The need for a power analysis in a clinical trial for example is to be able to calculate/estimate how many participants to recruit to have a chance of finding a treatment effect (of a given minimum size) if it exists. It isn't feasible to recruit an endless number of patients, first because of time constraints and second because of cost constraints.
So, imagine we are taking a Bayesian approach to said clinical trial. Although flat priors are in theory possible, sensitivity to the prior is advisable anyway since, unfortunately, more than one flat prior is available (which is odd I'm now thinking, as really there should only be one way of expressing utter uncertainty).
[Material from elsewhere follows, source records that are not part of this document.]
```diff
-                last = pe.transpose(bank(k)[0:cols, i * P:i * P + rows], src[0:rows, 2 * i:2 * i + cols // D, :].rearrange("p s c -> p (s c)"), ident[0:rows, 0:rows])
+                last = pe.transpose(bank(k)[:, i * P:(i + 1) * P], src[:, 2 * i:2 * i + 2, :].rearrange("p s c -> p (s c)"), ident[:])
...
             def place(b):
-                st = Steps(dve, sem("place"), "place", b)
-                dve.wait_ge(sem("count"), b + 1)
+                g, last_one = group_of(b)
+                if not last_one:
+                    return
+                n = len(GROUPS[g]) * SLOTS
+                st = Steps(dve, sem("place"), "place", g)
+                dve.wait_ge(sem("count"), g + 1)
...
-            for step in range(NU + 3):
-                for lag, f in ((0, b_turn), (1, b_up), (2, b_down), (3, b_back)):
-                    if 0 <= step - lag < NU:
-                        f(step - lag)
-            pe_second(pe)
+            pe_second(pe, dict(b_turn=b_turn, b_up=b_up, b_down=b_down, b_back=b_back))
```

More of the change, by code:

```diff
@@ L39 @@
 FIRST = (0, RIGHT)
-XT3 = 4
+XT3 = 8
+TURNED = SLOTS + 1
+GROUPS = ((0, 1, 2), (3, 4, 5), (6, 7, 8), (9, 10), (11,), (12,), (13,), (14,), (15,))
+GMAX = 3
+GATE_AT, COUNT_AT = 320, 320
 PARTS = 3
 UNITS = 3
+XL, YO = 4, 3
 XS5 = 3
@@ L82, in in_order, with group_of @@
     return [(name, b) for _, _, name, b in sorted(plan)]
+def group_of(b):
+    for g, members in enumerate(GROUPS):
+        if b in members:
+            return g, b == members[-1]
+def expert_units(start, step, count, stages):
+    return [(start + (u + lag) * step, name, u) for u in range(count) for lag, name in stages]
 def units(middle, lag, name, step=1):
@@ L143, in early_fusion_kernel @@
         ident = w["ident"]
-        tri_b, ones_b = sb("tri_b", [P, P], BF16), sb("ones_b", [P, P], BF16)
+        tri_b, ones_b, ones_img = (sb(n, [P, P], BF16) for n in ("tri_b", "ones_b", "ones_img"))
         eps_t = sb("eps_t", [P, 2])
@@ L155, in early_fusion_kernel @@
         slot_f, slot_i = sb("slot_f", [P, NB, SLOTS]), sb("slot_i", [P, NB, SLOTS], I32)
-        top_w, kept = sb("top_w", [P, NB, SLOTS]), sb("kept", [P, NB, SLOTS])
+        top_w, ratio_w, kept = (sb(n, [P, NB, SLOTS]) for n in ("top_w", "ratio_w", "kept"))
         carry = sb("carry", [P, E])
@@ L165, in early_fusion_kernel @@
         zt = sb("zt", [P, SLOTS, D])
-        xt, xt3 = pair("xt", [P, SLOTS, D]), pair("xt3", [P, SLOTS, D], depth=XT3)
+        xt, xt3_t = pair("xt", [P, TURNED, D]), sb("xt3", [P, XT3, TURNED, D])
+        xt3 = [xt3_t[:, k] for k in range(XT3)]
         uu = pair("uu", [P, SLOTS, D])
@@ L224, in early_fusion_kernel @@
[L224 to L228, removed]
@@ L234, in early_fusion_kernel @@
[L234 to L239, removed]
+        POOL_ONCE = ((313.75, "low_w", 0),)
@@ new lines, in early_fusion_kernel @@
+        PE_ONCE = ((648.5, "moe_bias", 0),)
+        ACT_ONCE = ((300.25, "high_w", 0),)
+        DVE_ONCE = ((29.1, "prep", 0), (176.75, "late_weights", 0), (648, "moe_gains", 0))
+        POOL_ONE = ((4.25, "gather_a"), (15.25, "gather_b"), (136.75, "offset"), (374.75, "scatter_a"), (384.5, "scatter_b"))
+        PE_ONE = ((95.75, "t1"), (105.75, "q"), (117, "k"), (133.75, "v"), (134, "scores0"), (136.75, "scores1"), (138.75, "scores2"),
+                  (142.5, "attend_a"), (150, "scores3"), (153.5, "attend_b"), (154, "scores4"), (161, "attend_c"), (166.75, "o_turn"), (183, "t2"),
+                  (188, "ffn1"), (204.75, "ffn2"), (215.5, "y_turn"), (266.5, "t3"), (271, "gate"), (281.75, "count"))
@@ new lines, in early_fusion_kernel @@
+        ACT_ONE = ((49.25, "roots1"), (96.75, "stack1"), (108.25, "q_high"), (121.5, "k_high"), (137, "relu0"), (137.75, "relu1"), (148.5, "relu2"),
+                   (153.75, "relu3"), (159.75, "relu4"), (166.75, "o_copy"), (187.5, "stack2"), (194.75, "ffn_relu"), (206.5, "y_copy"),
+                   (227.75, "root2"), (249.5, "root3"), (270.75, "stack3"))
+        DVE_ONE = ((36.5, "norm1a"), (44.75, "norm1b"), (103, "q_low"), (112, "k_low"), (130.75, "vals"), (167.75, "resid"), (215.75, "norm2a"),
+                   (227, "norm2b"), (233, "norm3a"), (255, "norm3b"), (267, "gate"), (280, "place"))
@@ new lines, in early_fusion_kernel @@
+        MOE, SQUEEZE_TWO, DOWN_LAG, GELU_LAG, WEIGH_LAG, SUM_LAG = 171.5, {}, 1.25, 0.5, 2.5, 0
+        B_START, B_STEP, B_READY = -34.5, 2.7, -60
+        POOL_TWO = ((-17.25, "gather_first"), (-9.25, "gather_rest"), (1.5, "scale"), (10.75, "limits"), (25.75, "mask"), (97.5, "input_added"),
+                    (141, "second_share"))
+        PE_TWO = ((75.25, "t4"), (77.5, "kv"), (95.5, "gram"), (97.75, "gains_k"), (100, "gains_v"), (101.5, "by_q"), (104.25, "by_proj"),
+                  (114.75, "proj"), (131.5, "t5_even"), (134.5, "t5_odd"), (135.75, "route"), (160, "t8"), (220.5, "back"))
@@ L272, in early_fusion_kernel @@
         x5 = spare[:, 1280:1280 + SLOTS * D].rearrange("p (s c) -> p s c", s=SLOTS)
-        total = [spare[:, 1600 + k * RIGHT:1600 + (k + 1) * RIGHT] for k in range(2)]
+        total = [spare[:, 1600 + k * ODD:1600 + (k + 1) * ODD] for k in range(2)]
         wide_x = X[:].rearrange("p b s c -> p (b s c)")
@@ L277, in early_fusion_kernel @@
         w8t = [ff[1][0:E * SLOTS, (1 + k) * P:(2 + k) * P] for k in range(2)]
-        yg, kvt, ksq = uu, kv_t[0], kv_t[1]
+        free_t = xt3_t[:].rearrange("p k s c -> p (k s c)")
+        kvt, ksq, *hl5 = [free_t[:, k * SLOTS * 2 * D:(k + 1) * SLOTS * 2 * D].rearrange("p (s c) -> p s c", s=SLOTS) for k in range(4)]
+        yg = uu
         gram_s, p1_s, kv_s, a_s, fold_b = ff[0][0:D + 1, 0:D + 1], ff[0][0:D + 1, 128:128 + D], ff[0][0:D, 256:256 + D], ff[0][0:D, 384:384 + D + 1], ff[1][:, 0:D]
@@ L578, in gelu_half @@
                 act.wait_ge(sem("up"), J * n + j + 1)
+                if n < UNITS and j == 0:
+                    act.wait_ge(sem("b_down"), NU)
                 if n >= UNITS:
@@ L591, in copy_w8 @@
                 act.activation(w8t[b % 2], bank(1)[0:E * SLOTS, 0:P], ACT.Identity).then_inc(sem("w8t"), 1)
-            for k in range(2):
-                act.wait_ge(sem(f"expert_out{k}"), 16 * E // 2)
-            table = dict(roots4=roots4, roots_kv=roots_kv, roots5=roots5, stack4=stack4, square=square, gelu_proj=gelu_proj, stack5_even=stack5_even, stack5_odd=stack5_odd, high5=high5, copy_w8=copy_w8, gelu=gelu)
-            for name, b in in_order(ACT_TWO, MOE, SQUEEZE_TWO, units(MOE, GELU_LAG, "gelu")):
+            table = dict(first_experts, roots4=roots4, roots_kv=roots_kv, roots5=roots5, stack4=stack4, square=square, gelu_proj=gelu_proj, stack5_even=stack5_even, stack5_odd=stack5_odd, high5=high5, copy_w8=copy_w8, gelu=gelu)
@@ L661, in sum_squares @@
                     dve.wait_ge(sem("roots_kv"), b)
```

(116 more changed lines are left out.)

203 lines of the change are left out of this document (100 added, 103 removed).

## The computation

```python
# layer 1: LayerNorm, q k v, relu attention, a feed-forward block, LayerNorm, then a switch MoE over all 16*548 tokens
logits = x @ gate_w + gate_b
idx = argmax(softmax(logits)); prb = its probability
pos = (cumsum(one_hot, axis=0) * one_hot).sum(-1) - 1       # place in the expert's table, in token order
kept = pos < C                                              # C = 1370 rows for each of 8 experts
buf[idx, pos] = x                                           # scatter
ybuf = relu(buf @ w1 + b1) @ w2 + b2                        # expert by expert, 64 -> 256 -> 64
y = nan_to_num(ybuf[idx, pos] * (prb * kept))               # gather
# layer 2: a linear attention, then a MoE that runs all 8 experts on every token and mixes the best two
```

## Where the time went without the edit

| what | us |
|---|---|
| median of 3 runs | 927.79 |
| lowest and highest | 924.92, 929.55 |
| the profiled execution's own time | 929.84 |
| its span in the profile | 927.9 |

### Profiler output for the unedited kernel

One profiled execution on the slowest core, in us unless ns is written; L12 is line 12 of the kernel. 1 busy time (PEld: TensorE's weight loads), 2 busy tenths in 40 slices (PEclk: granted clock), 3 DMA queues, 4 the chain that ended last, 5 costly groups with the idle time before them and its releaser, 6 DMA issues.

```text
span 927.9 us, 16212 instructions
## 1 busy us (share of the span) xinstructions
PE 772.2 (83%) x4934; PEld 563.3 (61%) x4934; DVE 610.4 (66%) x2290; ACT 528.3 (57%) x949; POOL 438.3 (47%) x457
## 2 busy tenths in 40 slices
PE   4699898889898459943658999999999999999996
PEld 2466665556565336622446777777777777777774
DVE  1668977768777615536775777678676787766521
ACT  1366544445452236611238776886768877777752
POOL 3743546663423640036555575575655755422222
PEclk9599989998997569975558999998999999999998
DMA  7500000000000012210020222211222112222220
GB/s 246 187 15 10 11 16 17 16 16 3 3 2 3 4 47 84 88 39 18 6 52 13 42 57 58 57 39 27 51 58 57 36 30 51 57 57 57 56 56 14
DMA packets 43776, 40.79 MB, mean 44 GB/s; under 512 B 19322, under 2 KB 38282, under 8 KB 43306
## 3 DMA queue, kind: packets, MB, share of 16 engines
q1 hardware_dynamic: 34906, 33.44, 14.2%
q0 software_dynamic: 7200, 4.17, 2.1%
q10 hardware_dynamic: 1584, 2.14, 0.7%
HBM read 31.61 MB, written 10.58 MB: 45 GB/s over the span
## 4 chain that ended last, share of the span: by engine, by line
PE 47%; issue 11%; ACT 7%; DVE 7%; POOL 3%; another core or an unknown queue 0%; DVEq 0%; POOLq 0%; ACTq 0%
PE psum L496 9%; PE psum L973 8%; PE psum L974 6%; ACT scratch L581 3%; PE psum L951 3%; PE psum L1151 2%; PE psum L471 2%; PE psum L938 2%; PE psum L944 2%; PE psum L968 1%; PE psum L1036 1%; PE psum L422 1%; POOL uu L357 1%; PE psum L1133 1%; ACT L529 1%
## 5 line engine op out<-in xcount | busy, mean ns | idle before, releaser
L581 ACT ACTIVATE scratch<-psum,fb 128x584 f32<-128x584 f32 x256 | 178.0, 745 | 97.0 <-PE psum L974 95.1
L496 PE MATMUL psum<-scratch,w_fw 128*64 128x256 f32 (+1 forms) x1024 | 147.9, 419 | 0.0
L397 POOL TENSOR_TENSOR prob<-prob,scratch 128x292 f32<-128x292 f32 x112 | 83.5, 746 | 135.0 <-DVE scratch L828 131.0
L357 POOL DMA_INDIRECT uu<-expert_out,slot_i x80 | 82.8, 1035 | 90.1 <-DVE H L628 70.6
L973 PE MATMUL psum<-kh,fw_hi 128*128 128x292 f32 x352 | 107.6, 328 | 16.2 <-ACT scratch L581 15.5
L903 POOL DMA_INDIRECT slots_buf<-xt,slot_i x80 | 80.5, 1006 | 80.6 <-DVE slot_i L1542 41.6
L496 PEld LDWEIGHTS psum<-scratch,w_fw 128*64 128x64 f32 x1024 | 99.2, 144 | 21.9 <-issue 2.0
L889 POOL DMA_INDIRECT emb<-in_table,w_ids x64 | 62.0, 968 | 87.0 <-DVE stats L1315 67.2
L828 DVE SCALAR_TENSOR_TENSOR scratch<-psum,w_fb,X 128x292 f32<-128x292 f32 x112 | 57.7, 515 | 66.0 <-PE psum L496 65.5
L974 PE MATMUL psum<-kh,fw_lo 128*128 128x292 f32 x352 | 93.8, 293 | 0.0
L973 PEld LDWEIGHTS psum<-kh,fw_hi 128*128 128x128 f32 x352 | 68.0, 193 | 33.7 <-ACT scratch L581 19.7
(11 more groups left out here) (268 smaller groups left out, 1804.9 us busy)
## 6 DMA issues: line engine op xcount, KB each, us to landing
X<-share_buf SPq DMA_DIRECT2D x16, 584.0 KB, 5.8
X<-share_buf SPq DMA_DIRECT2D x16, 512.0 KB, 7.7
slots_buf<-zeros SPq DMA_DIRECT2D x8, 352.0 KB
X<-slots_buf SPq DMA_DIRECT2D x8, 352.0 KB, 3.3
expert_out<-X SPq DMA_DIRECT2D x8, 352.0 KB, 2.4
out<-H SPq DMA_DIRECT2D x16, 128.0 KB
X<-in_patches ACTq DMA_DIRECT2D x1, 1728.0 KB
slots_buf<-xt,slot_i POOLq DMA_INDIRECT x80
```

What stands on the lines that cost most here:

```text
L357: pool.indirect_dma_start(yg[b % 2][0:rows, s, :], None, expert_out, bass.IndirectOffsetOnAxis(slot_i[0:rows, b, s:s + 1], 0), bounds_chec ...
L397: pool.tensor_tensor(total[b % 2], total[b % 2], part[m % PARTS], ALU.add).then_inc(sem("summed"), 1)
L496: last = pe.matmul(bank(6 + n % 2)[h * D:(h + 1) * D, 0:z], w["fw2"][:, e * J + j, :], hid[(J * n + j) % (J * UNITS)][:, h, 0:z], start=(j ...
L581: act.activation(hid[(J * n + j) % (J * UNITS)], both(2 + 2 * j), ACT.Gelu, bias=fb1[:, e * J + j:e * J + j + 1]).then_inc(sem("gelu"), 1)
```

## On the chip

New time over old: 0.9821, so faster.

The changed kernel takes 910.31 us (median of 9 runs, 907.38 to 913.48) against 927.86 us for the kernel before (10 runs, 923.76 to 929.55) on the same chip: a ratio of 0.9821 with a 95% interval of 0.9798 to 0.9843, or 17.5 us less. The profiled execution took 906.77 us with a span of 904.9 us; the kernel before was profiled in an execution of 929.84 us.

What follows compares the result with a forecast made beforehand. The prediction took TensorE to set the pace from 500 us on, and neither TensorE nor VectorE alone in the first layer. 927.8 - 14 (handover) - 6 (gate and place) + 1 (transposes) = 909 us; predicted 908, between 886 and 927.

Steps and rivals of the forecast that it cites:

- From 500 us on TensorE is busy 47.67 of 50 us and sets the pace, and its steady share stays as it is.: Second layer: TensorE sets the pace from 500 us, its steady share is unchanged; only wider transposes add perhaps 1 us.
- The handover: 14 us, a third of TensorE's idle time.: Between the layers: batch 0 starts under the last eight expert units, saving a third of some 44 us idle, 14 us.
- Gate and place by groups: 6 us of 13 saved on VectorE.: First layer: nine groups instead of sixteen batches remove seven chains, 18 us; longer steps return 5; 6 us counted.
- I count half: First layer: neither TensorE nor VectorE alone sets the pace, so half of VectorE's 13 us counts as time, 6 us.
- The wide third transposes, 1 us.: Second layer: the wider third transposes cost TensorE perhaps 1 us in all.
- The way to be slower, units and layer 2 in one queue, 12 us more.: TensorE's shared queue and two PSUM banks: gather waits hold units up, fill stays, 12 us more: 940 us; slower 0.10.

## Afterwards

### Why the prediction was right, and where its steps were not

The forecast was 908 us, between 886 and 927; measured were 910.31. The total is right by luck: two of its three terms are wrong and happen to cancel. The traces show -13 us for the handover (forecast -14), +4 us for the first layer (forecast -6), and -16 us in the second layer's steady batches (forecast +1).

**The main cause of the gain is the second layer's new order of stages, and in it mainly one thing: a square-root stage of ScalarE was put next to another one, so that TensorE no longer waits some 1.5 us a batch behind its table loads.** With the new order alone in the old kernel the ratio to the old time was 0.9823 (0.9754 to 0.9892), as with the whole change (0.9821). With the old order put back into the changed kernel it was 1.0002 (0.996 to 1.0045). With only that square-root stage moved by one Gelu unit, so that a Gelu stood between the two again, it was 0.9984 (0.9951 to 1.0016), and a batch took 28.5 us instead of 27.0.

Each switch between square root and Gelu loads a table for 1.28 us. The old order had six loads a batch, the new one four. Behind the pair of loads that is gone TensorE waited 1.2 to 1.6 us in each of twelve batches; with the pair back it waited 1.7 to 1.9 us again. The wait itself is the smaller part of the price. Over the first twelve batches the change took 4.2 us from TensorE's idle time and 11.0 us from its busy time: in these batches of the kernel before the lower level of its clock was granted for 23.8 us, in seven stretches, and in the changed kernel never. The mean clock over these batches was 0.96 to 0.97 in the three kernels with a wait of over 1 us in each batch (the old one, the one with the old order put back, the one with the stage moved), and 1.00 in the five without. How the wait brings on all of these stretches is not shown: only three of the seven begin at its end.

So, imagine that, further, we do a sensitivity analysis (the model and not just the prior would also be under scrutiny here). This involves simulating from a plausible model for 'the truth'. In classical/Frequentist statistics, there are four candidates for 'the truth' here: H0, mu=0; H1, mu!=0 where either are observed with error (as in our real world), or without error (as in the unobservable real world). In Bayesian statistics, there are two candidates for 'the truth' here: mu is a random variable (as in the unobservable real world); mu is a random variable (as in our observable real world, from an uncertain individual's point of view).
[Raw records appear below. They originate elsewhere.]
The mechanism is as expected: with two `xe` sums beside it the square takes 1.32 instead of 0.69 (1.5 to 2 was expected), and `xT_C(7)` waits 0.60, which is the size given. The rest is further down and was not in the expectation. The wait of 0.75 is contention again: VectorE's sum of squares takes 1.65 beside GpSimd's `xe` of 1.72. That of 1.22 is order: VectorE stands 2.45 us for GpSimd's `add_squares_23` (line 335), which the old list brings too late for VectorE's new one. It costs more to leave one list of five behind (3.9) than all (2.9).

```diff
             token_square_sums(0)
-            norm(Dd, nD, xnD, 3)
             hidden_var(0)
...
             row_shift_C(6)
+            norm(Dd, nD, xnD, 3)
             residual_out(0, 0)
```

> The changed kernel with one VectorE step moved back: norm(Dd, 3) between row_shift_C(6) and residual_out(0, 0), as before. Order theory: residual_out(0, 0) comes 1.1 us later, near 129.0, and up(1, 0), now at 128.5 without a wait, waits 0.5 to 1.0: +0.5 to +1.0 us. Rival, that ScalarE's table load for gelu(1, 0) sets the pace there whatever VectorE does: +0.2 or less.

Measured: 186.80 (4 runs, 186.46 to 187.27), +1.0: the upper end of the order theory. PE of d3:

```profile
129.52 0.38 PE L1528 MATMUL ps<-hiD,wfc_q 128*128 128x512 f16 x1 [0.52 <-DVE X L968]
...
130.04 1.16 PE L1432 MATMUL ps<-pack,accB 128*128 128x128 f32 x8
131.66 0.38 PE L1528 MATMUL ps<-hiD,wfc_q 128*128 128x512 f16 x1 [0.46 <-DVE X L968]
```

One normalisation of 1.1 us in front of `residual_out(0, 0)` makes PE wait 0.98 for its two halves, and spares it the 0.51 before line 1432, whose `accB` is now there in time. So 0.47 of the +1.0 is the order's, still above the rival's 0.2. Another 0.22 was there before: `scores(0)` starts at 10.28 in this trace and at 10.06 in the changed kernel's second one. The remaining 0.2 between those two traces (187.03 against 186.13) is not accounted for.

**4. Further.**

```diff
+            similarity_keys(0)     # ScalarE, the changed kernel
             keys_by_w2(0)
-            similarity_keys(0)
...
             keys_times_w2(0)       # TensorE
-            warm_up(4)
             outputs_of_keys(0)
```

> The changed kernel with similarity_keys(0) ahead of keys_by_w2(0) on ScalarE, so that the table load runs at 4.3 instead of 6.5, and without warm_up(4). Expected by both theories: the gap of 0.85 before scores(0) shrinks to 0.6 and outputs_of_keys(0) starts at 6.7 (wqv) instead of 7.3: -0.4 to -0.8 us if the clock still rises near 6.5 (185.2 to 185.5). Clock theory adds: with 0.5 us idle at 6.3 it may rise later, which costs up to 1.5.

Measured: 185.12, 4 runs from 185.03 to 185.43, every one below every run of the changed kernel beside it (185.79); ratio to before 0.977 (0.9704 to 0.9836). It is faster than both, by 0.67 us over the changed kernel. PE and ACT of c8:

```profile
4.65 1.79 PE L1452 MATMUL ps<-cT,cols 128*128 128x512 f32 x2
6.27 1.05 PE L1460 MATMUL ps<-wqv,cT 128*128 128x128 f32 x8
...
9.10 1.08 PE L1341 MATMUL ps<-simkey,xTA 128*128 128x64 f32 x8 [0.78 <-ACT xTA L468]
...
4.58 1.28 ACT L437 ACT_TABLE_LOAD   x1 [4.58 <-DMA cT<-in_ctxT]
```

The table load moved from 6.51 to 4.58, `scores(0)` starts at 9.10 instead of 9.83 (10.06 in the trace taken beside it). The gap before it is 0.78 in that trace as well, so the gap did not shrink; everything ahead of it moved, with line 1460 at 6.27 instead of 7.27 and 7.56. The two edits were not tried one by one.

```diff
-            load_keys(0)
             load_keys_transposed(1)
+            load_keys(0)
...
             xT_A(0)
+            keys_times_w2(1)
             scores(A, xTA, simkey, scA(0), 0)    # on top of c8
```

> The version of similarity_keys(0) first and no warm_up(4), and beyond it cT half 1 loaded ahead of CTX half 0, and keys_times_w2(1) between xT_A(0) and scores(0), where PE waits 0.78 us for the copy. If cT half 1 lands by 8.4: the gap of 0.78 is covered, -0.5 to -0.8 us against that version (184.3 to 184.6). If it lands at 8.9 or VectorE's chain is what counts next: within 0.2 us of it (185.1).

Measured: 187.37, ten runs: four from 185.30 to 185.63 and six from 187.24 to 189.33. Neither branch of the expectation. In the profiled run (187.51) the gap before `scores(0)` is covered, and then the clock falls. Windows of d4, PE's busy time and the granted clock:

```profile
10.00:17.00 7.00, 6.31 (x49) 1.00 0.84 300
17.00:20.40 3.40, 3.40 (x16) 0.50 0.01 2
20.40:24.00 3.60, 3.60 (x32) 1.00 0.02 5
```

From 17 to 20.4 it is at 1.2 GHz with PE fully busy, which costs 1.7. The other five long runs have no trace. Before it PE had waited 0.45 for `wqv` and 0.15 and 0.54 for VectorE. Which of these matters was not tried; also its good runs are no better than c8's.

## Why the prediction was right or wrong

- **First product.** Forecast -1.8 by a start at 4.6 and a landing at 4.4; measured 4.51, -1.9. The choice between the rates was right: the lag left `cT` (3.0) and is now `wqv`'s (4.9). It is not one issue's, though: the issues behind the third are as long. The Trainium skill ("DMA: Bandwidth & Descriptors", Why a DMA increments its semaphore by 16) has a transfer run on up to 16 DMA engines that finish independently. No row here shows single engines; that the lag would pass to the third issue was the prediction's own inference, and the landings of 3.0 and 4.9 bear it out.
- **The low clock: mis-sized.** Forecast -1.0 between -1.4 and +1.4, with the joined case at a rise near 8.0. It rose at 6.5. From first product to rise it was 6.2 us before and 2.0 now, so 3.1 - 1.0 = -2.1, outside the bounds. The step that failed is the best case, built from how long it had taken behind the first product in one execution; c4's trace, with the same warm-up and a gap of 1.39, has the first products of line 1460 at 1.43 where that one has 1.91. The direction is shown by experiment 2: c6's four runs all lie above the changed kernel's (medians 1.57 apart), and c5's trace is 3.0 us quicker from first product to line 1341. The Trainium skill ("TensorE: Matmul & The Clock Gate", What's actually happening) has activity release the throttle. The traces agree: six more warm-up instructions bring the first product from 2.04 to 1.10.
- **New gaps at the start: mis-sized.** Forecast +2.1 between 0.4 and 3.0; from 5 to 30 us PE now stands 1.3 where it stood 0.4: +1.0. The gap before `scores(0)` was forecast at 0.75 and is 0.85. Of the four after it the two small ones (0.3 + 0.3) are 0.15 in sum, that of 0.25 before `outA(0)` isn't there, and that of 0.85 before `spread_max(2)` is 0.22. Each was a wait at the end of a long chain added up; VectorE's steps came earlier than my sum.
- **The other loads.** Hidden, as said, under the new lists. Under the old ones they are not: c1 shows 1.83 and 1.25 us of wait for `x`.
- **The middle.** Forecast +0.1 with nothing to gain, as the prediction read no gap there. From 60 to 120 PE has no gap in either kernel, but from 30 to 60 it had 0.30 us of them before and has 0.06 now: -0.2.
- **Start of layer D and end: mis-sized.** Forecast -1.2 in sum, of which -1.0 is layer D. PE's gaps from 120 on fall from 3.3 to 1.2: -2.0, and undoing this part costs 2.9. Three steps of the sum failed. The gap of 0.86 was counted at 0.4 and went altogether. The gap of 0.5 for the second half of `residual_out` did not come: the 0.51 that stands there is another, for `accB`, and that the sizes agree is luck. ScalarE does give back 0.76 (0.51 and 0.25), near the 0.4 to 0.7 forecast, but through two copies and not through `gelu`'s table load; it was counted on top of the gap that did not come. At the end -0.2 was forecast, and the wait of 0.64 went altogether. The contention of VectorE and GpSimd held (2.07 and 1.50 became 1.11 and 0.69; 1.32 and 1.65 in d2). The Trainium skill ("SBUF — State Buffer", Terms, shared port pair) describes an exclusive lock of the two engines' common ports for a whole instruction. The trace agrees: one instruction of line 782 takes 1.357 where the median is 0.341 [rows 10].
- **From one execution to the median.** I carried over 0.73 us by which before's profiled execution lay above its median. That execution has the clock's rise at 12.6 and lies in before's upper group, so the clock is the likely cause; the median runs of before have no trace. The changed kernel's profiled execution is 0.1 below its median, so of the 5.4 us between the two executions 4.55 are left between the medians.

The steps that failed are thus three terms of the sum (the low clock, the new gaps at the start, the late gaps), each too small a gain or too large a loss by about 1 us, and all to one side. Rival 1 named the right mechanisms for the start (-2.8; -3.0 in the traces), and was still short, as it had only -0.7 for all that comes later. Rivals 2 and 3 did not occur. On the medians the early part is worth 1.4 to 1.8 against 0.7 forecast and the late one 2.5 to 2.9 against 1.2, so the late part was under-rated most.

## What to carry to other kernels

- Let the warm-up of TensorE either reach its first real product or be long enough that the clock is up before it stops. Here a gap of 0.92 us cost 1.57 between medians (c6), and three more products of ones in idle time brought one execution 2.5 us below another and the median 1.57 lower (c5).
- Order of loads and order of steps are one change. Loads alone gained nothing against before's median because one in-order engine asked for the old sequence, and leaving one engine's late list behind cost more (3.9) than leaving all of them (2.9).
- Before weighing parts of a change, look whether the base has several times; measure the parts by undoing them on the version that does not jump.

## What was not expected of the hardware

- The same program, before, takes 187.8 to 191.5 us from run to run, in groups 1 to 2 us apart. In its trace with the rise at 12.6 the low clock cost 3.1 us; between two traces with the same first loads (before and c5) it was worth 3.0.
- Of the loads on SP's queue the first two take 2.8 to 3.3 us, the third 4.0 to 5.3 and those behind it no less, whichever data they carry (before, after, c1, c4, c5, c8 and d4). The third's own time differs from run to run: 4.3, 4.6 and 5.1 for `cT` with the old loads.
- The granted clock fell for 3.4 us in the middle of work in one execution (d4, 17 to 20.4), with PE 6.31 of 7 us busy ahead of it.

So really it depends who you're trying to convince A) by the trial and B) by the sensitivity analysis. If it's not the same person, that would be quite strange.
What is actually in question is a consensus on what truth is and on what substantiates tangible evidence. The shared ground is that signature probability distributions are observable in our real observable world that do in some way evidently have some underlying mathematical truth that just happens to be so by chance, or is by design. I will stop there as this isn't an Arts page, but rather a Science page, or that's my understanding.